|LAM, HANH - Cornell University - New York|
|CHAKRAVARTHY, SUMA - Cornell University - New York|
|WEI, HAI-LEI - Cornell University - New York|
|BUINGUYEN, HOANGCHUONG - Cornell University - New York|
|COLLMER, ALAN - Cornell University - New York|
Submitted to: PLoS Pathogens
Publication Type: Peer Reviewed Journal
Publication Acceptance Date: 7/28/2014
Publication Date: 8/29/2014
Citation: Lam, H.N., Chakravarthy, S., Wei, H., Buinguyen, H., Stodghill, P., Swingle, B.M., Collmer, A., Cartinhour, S.W. 2014. Global analysis of the HrpL regulon in the plant pathogen Pseudomonas syringae pv. tomato DC3000 reveals new regulon members with diverse functions. PLoS Pathogens. 9(8):e106115. DOI: 10.1371/journal.pone.0106115.
Interpretive Summary: The protein, HrpL, is necessary for the bacteria, Pseudomonas syringae, to cause bacterial speck in tomatoes, halo blight in beans, and various bacterial diseases in soybeans, rice, millet and many other agriculturally significant crops. HrpL has been studied extensively, and it is known that HrpL regulates genes involved in the construction of the type III secretion system (T3SS) and the deployment of disease-causing agents directly into plant cells. However, it is not known whether all the genes that HrpL regulates have been identified. To search for novel HrpL-regulated genes, we used advanced DNA and RNA sequencing technology to identify genes that are accompanied by HrpL DNA binding sites. The analysis recovered 20 new potential HrpL DNA binding sites, which regulate genes with many different functions. One gene produces a protein that is injected into plant cells during the infection process. It is not yet known what roles the other new genes play in plant disease. Many of the new genes can be found in other bacteria, including those that do not cause plant disease. With the identification of the 20 new promoters, the list of genes regulated by HrpL is probably approaching saturation. These results will help biologists to better understand how bacteria cause disease in plants and help plant breeders to develop better disease resistant crops.

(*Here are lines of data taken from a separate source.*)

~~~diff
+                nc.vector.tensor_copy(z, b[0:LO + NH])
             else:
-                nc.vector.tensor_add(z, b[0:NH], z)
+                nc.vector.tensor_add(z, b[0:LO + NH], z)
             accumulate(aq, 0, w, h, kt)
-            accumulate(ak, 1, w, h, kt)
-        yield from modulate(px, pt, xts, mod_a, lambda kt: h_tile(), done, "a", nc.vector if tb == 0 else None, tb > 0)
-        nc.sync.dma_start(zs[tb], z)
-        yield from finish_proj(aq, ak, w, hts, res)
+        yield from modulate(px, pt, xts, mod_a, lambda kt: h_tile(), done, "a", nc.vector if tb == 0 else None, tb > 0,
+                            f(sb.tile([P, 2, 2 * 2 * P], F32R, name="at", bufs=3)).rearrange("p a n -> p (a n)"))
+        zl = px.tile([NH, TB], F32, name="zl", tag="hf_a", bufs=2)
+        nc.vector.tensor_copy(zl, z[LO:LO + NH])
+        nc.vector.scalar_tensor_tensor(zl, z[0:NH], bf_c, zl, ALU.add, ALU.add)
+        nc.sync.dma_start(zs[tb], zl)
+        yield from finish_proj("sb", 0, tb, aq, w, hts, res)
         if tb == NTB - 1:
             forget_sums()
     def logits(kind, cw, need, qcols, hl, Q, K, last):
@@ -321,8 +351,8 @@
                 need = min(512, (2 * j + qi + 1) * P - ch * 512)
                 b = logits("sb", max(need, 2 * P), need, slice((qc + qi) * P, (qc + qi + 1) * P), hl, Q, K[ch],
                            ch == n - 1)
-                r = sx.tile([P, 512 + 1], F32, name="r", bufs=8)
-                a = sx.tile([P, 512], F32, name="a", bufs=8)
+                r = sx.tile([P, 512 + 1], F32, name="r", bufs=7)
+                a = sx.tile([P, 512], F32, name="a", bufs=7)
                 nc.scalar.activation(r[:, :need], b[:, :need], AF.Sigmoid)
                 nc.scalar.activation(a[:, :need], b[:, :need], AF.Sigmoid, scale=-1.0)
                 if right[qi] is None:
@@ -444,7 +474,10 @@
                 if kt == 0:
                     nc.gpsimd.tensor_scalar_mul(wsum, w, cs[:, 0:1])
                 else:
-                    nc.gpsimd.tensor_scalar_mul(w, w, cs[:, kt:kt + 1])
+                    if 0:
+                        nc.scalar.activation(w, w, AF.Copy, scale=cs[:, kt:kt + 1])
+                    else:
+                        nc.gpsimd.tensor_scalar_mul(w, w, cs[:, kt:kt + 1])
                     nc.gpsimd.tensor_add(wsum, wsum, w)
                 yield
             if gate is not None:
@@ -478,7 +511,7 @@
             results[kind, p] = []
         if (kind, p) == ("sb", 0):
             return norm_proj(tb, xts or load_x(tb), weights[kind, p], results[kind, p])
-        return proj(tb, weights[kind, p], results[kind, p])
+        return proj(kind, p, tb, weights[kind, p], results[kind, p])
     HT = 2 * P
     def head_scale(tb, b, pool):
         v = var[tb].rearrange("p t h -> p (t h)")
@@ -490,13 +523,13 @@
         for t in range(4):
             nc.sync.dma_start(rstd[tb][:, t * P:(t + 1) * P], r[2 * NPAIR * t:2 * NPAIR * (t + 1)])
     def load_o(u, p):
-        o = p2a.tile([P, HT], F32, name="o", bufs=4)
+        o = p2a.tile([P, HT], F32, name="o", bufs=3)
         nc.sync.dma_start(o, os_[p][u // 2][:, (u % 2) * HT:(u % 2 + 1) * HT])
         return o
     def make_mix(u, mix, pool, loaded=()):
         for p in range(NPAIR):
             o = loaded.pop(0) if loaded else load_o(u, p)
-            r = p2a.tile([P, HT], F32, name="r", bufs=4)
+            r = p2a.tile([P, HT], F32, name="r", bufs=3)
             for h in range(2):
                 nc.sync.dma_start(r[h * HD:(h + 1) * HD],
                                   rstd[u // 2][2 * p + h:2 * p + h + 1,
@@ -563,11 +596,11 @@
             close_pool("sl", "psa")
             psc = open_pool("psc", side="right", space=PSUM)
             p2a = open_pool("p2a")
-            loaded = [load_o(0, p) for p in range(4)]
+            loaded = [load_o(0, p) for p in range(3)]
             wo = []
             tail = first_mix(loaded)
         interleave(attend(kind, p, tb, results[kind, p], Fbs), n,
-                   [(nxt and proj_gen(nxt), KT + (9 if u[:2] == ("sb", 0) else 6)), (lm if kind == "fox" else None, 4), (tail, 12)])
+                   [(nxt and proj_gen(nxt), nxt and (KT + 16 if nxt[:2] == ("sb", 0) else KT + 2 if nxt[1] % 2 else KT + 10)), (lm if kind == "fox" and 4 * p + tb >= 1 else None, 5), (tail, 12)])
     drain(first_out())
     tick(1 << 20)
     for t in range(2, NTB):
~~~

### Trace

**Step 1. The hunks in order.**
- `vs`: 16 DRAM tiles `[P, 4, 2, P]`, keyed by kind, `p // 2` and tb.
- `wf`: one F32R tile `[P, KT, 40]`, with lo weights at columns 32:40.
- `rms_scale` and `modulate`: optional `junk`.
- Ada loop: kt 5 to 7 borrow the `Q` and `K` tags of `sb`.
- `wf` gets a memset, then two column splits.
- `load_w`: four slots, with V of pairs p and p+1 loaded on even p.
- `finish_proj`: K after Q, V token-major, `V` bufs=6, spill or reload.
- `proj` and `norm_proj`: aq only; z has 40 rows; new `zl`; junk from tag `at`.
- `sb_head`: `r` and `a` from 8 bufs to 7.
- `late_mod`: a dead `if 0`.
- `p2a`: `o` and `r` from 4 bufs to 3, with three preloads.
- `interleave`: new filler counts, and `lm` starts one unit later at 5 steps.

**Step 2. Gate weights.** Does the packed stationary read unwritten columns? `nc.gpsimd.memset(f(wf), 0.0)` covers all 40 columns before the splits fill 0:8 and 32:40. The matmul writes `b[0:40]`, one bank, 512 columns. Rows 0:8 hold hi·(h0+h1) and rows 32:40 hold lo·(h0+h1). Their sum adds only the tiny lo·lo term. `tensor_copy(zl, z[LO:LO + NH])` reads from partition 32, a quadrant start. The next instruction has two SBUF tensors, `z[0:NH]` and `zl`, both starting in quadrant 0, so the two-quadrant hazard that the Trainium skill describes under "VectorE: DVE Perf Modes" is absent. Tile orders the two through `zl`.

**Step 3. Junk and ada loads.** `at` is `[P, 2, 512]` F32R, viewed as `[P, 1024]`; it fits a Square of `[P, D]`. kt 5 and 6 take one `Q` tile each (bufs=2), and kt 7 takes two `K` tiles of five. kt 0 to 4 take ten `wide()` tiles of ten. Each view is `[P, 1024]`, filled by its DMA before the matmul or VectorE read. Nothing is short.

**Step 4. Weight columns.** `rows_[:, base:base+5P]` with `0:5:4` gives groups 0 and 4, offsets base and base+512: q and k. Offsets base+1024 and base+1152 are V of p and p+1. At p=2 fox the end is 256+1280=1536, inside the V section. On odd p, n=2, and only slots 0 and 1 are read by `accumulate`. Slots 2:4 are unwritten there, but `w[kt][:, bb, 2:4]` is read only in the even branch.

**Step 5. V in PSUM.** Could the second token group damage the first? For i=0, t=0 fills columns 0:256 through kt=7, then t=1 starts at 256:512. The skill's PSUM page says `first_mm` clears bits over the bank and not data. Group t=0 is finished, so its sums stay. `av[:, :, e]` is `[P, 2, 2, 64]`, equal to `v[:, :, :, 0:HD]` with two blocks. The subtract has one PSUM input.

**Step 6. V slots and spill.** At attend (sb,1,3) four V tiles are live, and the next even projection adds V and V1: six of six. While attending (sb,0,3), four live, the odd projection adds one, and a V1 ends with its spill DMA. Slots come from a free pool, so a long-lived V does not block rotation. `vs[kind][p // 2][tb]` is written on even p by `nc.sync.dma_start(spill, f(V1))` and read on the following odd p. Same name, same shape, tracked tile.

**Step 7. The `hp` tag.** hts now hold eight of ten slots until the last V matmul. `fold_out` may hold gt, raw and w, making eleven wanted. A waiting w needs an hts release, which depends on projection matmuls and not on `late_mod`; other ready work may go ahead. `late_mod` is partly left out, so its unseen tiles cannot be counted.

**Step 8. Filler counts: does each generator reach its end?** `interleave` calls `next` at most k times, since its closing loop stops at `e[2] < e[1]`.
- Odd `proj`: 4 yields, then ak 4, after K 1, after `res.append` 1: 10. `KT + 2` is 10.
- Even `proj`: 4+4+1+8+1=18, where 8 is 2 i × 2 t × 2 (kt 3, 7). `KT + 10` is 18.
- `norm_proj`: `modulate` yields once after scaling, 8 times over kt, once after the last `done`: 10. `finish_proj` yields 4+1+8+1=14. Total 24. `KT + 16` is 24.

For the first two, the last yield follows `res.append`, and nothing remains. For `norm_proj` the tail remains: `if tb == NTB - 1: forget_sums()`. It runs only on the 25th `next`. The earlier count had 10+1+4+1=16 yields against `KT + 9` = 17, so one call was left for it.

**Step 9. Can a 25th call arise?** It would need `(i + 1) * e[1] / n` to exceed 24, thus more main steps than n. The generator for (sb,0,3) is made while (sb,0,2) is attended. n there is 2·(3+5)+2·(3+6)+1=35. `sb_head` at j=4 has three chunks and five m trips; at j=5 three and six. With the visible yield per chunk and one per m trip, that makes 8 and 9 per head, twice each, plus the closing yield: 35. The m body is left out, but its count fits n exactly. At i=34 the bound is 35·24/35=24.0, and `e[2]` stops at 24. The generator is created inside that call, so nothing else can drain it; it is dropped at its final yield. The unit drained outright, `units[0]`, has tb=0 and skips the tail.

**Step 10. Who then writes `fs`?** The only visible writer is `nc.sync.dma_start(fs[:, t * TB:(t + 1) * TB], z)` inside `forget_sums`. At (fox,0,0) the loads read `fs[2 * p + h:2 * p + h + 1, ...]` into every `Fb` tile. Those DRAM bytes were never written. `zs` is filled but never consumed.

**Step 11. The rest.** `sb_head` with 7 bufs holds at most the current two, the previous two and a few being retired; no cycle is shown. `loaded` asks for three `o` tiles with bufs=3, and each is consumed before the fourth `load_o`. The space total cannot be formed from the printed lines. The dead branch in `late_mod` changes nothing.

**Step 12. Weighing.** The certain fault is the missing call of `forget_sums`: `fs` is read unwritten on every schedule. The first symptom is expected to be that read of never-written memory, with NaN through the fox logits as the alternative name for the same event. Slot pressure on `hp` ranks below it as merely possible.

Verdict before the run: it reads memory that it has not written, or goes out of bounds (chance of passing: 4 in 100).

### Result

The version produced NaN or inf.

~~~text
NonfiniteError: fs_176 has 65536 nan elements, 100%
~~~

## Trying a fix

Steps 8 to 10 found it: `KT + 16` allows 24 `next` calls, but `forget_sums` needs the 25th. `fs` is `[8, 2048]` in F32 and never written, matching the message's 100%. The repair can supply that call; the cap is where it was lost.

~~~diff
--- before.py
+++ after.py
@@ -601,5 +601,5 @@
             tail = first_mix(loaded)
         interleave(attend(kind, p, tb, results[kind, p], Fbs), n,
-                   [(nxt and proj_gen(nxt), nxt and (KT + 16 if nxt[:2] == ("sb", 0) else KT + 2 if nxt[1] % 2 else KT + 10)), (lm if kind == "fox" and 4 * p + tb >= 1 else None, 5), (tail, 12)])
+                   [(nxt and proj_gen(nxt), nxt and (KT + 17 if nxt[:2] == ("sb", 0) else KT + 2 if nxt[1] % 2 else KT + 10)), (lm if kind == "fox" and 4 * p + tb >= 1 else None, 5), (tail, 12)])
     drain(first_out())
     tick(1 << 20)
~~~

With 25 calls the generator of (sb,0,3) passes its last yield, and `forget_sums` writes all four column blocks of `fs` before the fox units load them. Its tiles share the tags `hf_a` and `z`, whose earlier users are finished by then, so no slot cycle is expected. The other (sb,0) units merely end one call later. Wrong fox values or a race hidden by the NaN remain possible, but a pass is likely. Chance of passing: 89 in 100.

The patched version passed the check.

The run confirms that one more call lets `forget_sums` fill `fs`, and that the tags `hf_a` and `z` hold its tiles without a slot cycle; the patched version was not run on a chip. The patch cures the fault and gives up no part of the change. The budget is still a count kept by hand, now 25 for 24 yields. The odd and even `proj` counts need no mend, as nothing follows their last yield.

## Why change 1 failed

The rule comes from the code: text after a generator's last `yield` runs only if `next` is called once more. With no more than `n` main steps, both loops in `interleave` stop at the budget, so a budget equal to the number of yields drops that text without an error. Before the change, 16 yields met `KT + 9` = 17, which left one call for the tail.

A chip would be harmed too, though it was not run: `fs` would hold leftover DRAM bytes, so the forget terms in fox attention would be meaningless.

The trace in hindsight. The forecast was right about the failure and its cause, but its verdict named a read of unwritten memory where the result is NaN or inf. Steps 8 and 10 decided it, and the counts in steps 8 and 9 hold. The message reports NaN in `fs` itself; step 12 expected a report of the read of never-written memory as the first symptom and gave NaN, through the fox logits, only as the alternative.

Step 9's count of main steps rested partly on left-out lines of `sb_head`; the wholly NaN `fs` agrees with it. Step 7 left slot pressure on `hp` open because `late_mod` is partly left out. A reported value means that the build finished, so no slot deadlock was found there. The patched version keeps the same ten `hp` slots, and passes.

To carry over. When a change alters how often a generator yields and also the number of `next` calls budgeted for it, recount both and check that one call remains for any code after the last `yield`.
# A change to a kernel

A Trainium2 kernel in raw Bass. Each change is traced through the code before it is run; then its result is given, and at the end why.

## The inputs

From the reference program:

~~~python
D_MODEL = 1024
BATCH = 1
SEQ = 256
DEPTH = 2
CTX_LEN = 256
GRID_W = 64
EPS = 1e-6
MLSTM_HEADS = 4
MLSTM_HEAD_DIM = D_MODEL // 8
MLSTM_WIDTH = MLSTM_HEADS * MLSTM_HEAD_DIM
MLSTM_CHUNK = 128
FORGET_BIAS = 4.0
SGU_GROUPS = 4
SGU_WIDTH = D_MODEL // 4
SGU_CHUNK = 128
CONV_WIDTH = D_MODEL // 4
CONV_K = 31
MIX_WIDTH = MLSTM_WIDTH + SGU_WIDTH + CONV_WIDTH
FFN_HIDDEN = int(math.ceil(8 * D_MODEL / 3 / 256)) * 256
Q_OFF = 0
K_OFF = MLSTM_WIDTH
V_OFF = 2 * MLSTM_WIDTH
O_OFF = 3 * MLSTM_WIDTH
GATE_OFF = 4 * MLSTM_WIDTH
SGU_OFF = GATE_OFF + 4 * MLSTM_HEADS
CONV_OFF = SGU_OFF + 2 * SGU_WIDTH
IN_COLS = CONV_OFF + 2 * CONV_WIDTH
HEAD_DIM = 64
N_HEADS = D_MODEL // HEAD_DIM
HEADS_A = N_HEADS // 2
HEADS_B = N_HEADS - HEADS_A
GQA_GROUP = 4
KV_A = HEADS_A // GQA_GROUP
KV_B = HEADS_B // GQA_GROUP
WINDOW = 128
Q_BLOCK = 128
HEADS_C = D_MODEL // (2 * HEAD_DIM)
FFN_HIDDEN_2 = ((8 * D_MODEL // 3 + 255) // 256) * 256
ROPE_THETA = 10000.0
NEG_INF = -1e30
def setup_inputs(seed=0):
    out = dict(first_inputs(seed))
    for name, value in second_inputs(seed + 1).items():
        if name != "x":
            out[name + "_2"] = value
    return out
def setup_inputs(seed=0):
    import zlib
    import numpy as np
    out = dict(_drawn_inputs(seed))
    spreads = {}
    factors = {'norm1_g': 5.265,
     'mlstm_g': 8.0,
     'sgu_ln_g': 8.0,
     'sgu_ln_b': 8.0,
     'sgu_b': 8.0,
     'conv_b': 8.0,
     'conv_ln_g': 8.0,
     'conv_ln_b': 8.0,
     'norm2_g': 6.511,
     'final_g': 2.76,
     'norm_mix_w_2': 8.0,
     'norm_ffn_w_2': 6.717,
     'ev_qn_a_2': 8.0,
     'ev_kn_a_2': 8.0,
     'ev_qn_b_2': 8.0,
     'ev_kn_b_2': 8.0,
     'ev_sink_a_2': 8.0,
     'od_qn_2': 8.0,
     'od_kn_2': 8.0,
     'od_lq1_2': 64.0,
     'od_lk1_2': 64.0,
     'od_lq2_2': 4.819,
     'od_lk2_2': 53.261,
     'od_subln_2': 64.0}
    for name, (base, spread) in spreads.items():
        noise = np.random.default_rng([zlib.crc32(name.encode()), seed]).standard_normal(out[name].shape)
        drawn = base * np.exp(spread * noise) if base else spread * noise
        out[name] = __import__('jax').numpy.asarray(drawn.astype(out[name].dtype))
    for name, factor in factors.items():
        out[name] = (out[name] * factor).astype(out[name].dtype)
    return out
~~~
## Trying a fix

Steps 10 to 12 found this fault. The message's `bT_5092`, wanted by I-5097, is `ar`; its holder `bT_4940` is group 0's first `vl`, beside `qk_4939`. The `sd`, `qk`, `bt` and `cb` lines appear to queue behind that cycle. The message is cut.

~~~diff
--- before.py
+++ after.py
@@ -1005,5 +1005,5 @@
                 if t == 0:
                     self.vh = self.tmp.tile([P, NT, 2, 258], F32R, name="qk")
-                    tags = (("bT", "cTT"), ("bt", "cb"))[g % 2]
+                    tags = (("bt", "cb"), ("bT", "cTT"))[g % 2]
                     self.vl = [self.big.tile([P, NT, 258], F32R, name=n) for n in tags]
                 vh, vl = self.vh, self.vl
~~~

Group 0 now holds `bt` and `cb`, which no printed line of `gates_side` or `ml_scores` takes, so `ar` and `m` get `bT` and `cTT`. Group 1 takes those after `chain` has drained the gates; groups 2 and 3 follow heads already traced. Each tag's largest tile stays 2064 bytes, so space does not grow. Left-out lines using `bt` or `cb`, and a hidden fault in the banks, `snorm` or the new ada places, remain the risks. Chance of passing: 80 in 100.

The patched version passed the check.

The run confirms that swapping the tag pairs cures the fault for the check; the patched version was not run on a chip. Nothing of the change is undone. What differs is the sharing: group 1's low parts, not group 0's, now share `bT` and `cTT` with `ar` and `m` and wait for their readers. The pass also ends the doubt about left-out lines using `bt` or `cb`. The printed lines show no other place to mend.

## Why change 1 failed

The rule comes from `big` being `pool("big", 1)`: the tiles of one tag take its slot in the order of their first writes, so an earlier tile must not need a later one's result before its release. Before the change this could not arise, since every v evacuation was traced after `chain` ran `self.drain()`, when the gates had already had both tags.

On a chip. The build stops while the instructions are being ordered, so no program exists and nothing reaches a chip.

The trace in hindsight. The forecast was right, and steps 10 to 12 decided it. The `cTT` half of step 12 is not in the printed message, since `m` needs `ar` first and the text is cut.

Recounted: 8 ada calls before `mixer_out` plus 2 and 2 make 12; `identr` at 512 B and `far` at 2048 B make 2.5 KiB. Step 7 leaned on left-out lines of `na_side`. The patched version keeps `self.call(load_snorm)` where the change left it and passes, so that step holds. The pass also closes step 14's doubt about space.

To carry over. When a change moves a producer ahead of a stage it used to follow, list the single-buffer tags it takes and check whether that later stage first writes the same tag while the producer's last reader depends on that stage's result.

Technical Abstract: The type III secretion system (T3SS) is required for virulence in the gram-negative plant pathogen Pseudomonas syringae pv. tomato DC3000. The alternative sigma factor HrpL directly regulates expression of T3SS genes via a consensus promoter sequence, often designated as the “hrp promoter.” Although the HrpL regulon has been extensively investigated in DC3000, it is not known whether additional regulon members remain to be found. To systematically search for HrpL-regulated genes, we used chromatin immunoprecipitation coupled with high-throughput sequencing (ChIP-Seq) and bulk mRNA sequencing (RNA-Seq) to identify HrpL-binding sites and likely hrp promoters. The analysis recovered 73 sites of interest, including 20 sites that represent new hrp promoters. The new promoters lie upstream of a diverse set of genes encoding potential regulators, enzymes and hypothetical proteins. In our data, PSPTO_5633, a conserved protein of unknown function, is the only new HrpL regulon member that is potentially an effector. Deletion of this gene in a D28E background, from which most other effectors have been removed, has a modest effect on in planta growth. Deletions in several other new regulon members, including PSPTO_5633, PSPTO_0371, PSPTO_2130, PSPTO_2691, PSPTO_2696, PSPTO_3331, and PSPTO_5240, in either DC3000 or 'hopQ1-1 backgrounds, do not affect the hypersensitive response or in planta growth of the resulting strains. Many new HrpL regulon members appear to be unrelated to the T3SS, and orthologs for some of these can be identified in numerous non-pathogenic bacteria. With the identification of 20 new hrp promoters, the list of HrpL regulon members is approaching saturation and most likely includes all DC3000 effectors.